Even after the website mention in the book and the traffic that the website is still getting from the individual city and state pages, I still pay every month to Network Solutions to host the website. I have now since revamped the site to reflect the saving of the sandwich and providing social interactivity that Facebook and Twitter allow us website developers to provide. I also set the Google maps to show all the Starbucks within each city and state on the according page so that the analytics stop showing a 99.8% bounce rate and a time of less than 1 minute spent on each page. Since the book mention and the changes that have been made, the site has seen a boost from 5% Direct Traffic referrals to 15% and from 3% referring websites to 8% with Facebook bringing in 3.5% of that traffic - though Google Organic is still bringing in a large amount of traffic all going to the individual location pages (roughly 60 keywords per day referring traffic from SEO to the individual pages).

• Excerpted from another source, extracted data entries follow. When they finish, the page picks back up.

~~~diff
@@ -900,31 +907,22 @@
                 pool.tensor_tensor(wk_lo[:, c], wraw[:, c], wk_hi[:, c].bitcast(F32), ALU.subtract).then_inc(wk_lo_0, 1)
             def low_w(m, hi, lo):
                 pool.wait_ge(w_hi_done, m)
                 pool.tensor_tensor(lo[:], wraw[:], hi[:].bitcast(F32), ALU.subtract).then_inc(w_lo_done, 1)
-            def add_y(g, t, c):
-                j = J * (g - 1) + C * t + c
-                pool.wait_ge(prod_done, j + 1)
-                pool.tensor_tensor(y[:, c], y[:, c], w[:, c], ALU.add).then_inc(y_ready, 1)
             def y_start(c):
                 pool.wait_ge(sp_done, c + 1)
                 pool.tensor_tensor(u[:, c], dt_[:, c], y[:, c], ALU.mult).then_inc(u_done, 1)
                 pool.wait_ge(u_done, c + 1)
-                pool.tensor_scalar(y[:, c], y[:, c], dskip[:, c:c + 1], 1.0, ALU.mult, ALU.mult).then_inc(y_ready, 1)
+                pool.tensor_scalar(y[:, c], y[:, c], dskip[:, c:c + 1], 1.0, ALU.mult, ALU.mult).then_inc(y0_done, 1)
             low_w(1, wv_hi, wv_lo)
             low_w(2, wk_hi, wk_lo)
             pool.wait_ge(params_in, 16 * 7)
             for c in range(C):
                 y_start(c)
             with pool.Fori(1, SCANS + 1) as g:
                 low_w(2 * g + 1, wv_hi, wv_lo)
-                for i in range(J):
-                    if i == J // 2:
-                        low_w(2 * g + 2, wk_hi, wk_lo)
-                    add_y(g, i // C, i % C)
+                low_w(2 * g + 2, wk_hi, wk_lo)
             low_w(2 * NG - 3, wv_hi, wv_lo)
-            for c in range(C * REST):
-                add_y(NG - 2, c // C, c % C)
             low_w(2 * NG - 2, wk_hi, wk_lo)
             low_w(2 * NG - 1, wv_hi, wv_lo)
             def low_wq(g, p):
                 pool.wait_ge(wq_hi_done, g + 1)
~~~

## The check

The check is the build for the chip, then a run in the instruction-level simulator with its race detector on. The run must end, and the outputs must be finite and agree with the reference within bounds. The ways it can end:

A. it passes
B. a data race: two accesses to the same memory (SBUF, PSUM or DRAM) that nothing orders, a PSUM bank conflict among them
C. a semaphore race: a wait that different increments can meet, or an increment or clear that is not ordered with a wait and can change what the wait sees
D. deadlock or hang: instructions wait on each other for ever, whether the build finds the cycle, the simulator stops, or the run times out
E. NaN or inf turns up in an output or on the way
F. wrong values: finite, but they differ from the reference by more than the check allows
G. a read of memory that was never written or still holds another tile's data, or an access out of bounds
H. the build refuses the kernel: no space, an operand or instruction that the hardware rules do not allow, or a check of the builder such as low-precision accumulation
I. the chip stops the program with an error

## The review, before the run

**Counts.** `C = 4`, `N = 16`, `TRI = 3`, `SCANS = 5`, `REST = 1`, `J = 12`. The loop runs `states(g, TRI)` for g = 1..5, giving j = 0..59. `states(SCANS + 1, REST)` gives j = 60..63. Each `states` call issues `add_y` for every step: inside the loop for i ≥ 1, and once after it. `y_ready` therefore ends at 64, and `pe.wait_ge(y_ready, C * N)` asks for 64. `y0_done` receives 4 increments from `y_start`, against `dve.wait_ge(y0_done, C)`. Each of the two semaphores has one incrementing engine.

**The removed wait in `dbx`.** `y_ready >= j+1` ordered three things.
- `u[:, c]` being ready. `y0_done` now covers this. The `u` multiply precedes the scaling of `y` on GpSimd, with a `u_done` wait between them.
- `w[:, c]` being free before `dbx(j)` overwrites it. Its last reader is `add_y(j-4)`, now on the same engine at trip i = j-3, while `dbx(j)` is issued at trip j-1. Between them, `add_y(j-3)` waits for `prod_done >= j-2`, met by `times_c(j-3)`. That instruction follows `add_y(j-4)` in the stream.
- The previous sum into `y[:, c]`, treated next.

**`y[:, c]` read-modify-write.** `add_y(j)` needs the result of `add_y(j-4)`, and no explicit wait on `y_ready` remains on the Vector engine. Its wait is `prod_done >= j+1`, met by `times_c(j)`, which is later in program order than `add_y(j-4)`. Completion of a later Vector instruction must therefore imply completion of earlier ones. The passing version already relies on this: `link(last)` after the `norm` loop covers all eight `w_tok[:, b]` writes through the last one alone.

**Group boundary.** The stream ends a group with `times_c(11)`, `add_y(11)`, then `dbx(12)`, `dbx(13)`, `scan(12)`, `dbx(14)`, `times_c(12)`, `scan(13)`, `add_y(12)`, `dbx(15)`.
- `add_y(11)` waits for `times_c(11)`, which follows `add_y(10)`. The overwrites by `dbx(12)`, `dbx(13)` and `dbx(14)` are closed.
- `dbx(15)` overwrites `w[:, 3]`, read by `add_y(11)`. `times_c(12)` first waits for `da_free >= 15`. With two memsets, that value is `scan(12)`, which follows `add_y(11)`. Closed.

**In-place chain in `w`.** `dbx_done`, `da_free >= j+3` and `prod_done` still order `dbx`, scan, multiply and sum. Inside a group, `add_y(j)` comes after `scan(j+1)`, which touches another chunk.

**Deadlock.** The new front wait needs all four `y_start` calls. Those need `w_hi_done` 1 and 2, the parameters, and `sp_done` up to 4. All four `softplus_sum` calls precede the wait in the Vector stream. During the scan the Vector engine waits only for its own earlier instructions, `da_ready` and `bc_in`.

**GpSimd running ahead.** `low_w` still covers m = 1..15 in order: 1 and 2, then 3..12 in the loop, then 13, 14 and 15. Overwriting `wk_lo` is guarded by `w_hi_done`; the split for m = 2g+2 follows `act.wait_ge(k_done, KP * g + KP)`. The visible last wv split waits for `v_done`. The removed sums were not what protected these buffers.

I'm sure at some point Google will probably shut me down (or algorithm me out) as they punished JCPenney for buying links - according to the NY Times article "The Dirty Little Secrets of Search". Though I am hoping my "doorway pages" are user friendly enough that they will let them stay (especially since Starbucks doesn't offer maps with store locations for searchers).
The site is and has been used as a lesson in the effectiveness in social media and search engine optimization to the Wappow workshop attendees. I also do occasionally have an interviewer pull it up on their computer to show them what I am capable of when it comes to fooling around with silly little websites.